C Department of Epidemiology, Joseph L. Mailman School of Public Health, Columbia University, New York, NY 10032, USA.

D Oxford Doctoral Course in Clinical Psychology, Warneford Hospital, Headington, Oxford OX3 7JX, England, UK.

E The Kinsey Institute, Indiana University, Bloomington, IN 47405, USA.

F Department of Gender Studies, Indiana University, Bloomington, IN 47405, USA.
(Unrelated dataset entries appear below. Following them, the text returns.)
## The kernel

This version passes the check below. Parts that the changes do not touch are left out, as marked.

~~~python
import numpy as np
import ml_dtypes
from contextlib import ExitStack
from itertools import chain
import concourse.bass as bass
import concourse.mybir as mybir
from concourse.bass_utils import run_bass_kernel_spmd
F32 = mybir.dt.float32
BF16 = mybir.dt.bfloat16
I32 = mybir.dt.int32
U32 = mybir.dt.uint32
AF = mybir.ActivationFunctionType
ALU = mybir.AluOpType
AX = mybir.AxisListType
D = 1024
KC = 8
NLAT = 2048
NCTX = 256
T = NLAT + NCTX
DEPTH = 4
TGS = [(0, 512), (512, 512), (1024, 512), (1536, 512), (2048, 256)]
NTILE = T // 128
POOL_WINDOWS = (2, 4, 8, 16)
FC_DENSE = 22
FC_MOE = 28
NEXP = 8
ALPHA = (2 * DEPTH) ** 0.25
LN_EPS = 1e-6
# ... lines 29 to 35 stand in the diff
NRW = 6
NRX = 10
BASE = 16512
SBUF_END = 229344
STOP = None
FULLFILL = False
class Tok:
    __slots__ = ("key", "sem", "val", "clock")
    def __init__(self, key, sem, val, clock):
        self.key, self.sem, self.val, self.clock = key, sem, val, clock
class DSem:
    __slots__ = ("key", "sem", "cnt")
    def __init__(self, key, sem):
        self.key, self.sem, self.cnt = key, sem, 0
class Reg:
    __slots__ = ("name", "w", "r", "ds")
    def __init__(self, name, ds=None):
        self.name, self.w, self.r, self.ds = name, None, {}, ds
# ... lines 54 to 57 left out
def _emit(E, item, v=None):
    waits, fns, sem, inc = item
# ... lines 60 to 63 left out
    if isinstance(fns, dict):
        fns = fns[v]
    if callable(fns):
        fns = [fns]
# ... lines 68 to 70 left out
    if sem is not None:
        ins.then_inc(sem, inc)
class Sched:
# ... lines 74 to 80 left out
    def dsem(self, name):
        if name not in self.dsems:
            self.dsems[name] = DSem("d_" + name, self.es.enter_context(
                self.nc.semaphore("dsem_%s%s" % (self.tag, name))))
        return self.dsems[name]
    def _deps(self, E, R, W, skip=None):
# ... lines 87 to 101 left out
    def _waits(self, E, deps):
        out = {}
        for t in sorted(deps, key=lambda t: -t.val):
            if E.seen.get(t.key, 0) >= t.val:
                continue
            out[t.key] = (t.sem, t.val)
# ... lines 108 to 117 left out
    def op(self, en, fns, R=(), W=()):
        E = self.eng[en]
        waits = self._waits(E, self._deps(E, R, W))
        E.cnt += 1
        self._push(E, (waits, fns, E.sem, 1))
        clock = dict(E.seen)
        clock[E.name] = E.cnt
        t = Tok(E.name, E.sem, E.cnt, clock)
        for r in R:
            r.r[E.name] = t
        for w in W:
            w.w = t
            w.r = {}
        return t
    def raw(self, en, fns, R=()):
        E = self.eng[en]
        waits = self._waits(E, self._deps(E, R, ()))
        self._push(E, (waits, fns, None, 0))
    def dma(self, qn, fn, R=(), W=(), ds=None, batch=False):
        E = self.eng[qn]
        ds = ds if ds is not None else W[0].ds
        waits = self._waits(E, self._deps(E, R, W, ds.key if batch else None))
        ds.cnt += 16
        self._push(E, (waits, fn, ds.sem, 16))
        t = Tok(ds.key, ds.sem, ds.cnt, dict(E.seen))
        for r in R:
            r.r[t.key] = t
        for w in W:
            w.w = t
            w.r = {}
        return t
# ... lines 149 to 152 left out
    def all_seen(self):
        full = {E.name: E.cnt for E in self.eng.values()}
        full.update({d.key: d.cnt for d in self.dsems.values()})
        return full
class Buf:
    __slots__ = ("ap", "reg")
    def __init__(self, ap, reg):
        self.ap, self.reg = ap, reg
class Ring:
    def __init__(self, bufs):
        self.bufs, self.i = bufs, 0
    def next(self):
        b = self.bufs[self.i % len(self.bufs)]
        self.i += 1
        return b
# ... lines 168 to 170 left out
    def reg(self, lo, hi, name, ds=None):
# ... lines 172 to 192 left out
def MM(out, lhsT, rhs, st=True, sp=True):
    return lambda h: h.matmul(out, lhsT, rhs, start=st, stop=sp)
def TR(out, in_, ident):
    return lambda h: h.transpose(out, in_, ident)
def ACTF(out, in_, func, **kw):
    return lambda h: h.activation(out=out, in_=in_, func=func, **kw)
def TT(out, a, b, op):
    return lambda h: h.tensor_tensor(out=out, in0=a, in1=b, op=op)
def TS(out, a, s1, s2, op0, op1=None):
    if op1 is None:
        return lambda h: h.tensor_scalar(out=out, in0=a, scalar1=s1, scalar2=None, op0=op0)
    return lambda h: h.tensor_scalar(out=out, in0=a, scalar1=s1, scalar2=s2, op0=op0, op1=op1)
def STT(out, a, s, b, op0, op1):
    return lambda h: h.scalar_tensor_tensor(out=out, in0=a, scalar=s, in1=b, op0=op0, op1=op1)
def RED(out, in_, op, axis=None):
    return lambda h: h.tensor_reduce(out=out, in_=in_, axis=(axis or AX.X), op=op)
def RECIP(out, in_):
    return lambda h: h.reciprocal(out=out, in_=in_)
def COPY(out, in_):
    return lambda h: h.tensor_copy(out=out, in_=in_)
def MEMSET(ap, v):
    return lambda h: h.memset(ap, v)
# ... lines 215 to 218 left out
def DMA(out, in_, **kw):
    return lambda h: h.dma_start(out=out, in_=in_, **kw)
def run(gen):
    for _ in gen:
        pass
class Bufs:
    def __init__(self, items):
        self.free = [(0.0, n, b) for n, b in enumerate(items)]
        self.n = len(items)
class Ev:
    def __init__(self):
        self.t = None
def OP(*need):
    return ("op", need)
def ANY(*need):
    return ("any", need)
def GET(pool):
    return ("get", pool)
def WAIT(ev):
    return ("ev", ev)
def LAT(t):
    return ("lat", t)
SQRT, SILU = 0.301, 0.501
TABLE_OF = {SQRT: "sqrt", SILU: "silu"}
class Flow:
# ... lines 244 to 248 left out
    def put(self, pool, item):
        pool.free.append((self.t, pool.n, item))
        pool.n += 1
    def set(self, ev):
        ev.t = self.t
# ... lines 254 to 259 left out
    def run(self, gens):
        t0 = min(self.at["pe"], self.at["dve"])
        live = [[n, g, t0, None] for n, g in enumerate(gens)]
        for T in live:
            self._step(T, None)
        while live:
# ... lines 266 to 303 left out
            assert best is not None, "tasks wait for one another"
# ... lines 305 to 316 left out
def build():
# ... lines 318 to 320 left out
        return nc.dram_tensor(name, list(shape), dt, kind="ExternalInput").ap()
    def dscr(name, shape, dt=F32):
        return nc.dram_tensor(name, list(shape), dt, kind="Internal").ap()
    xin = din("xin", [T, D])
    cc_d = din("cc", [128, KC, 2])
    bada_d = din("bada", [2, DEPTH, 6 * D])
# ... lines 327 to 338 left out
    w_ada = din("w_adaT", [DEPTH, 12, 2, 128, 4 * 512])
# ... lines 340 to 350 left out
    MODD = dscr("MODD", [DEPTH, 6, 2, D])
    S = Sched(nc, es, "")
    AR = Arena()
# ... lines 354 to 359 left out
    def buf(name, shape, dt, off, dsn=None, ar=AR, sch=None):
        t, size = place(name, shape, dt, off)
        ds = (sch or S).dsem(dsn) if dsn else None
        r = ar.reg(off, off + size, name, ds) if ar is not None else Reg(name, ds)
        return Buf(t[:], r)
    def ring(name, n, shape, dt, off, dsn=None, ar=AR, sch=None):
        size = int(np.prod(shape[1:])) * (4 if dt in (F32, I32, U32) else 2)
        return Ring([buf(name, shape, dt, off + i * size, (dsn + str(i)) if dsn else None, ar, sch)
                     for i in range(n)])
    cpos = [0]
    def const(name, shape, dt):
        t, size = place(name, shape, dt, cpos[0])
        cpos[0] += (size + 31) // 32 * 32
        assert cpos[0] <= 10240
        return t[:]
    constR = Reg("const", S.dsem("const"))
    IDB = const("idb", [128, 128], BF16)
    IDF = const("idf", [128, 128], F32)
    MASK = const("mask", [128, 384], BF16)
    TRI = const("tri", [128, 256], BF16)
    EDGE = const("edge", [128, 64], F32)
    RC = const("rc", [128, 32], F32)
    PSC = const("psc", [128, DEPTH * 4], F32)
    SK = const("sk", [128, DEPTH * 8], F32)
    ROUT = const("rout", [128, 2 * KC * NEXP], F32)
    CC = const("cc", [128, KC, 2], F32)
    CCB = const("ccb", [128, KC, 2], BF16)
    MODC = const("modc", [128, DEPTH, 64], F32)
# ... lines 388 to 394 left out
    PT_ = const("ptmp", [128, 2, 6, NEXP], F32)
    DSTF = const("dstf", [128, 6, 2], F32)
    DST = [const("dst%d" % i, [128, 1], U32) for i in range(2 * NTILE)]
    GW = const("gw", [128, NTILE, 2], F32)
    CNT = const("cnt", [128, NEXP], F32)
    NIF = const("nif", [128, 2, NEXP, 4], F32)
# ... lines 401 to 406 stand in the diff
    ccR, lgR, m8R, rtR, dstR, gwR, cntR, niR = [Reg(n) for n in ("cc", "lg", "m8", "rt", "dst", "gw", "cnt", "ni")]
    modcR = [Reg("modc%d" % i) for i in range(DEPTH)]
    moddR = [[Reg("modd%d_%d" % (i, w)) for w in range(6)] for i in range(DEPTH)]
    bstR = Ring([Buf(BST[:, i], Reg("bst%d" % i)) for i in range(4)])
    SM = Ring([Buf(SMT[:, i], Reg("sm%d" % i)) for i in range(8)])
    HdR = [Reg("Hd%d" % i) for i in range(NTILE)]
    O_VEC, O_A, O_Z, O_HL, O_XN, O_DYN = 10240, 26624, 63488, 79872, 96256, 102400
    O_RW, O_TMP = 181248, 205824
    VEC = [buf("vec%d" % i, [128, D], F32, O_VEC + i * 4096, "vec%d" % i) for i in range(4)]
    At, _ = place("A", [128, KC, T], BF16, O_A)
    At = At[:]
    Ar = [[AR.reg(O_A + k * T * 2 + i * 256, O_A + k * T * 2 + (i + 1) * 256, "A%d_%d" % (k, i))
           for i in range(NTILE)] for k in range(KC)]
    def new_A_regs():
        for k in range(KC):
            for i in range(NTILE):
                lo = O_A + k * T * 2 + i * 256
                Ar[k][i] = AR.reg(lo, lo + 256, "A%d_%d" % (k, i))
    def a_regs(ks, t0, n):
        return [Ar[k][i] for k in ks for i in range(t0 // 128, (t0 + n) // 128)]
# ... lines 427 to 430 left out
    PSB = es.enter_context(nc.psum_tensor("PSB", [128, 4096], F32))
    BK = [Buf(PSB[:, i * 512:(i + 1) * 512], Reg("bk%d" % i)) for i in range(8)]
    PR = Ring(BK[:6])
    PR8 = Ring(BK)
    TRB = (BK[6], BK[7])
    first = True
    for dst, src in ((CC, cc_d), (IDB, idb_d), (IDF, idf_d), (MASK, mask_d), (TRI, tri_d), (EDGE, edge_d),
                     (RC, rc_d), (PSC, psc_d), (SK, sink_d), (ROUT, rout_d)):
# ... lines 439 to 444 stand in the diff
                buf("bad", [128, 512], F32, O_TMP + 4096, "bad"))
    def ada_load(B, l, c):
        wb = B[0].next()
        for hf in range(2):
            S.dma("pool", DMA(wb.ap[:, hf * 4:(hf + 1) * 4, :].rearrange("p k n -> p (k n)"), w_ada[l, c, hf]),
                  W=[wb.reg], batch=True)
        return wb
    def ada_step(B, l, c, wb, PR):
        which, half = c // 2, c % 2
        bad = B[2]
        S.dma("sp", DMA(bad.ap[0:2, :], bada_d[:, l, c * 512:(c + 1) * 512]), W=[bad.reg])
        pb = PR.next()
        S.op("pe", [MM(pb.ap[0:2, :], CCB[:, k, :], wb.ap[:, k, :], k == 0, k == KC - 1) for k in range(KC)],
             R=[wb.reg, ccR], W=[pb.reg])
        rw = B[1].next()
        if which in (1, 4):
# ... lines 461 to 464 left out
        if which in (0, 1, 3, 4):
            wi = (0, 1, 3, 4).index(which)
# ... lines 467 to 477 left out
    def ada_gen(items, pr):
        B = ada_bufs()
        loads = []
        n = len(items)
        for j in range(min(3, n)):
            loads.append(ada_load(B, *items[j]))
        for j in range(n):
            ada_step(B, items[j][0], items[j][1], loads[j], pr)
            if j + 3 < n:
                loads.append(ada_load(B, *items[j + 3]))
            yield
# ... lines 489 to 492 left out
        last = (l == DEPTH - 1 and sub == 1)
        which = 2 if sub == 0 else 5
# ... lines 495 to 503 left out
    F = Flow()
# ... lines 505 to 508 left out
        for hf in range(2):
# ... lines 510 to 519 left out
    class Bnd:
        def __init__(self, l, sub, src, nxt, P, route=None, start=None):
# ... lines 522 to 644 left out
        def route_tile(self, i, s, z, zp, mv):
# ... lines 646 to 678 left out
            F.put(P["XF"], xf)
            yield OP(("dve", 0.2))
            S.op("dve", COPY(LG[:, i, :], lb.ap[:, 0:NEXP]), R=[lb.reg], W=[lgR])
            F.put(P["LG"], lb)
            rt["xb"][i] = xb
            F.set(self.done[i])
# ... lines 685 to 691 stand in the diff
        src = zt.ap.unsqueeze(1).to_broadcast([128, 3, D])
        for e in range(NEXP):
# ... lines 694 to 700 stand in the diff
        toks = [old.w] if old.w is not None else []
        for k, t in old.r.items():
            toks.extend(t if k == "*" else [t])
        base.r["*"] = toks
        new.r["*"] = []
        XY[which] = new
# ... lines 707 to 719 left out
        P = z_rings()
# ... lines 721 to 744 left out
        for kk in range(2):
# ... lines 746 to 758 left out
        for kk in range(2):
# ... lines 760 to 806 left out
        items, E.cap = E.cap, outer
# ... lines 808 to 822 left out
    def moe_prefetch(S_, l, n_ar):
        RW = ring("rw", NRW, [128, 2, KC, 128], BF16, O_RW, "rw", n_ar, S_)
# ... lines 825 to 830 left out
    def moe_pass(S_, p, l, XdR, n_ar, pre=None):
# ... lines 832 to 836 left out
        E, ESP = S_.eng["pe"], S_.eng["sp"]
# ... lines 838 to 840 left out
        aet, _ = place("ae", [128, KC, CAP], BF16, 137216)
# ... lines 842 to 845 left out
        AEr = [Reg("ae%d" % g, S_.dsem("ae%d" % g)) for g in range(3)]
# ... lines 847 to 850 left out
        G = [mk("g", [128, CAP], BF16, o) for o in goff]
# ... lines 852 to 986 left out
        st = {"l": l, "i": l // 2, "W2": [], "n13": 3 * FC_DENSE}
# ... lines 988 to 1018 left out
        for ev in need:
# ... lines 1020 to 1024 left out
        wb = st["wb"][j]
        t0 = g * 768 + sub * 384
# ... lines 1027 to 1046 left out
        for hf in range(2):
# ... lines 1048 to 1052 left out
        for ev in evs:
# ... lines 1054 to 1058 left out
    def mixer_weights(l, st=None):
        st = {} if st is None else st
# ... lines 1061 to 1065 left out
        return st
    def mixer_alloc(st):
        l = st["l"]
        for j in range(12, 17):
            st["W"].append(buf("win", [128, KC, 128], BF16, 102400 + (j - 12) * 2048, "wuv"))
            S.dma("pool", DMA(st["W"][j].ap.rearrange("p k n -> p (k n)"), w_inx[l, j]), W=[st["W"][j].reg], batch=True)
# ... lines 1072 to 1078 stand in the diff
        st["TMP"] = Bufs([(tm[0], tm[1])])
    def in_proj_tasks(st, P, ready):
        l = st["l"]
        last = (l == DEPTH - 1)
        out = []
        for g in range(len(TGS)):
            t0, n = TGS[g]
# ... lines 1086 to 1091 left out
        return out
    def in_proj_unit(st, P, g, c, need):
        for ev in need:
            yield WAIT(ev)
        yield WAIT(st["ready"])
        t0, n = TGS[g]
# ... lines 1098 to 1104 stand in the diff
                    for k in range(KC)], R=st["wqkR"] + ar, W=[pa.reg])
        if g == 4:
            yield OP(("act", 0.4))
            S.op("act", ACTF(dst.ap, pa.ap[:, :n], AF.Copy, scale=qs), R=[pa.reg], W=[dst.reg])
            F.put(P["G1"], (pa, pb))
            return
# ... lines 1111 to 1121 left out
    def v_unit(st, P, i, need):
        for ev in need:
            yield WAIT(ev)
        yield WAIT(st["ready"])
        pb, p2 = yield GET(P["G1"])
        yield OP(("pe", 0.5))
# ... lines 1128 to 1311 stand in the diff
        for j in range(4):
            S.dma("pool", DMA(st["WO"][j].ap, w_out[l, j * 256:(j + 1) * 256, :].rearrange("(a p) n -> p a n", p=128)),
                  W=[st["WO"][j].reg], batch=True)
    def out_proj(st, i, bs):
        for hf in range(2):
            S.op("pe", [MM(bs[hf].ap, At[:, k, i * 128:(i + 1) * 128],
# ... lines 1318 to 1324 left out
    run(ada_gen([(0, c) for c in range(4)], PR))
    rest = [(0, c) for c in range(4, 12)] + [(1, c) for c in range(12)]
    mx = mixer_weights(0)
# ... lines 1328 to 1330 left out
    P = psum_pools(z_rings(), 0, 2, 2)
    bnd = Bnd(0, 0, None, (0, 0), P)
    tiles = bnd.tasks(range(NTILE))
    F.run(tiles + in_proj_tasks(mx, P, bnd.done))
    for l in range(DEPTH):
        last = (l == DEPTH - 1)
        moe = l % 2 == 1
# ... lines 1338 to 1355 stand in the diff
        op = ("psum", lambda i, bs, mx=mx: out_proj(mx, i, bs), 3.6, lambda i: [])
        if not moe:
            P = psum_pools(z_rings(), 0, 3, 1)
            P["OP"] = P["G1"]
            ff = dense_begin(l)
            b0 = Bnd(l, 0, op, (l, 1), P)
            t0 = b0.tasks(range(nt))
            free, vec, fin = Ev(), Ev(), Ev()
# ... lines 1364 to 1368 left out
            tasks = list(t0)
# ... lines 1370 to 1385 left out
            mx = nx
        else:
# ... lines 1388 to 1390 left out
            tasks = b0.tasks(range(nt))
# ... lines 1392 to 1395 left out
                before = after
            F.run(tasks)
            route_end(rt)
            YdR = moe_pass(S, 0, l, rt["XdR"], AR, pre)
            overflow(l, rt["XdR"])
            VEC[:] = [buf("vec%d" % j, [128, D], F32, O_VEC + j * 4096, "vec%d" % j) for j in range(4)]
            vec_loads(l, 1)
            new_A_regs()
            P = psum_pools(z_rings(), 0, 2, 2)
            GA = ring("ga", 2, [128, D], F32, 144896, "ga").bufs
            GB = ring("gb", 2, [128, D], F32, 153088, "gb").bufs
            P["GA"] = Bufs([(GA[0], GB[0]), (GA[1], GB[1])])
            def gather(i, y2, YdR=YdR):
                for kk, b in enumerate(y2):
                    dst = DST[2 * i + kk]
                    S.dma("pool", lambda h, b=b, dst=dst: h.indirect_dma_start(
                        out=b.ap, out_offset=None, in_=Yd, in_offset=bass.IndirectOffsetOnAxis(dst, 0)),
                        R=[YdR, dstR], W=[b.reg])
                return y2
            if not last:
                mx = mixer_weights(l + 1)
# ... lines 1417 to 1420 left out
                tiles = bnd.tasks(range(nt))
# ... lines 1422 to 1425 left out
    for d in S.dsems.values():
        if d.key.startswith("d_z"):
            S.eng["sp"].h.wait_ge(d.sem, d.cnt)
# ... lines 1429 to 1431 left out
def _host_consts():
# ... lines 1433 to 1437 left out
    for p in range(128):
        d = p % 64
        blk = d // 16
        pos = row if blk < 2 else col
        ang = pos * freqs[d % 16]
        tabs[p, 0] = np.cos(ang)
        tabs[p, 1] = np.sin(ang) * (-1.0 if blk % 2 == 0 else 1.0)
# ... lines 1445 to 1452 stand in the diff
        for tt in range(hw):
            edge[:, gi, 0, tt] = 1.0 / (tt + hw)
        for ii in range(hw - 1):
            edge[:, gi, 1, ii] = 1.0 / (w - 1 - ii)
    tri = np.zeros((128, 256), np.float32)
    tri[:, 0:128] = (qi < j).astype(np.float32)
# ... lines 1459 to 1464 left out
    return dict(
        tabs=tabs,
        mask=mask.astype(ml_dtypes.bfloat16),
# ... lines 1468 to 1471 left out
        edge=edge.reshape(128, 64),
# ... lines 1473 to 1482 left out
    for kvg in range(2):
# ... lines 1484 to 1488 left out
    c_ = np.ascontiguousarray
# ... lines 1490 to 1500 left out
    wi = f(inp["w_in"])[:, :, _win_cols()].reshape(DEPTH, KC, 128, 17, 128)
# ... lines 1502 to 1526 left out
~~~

G Corresponding author. Email:

Sexual Health 5(4) 321-330
Submitted: 14 March 2008  Accepted: 5 June 2008   Published: 18 November 2008


Background: Little is known about how condoms and other contraceptives influence women’s sexual enjoyment, which could shape use patterns. Methods: Data from an online study of women’s sexual health and functioning were used to examine how three categories of contraceptive use – hormonal method only, condoms primarily, and dual use – could help predict decreased sexual pleasure associated with contraceptive method and overall sexual satisfaction in the past 4 weeks. Results: In analyses controlling for age, relationship length, and other variables, male condoms were most strongly associated with decreased pleasure, whether used alone or in conjunction with hormonal methods. Women who used hormonal methods alone were least likely to report decreased pleasure, but they also had significantly lower overall scores of sexual satisfaction compared with the other two groups. Dual users, or women who used both condoms and a hormonal method, reported the highest sexual satisfaction scores. Conclusions: Because male condoms were viewed by many of these women as decreasing sexual pleasure, sexual risk practices are likely to be affected. Although hormonal only users were highly unlikely to report decreased pleasure, they reported lower sexual satisfaction compared with the other two groups. Dual users, who had the highest sexual satisfaction scores, may have been the most sexually satisfied because they felt more fully protected against unwanted pregnancy and sexually transmissible infections – consistent with previous qualitative documentation of ‘eroticising safety.’ This exploratory study suggests that different contraceptives affect sexuality in various ways, warranting further research into these sexual dimensions and how they influence contraceptive practices.

Additional keywords: contraception, hormonal methods, male condoms, sexual pleasure, sexual satisfaction.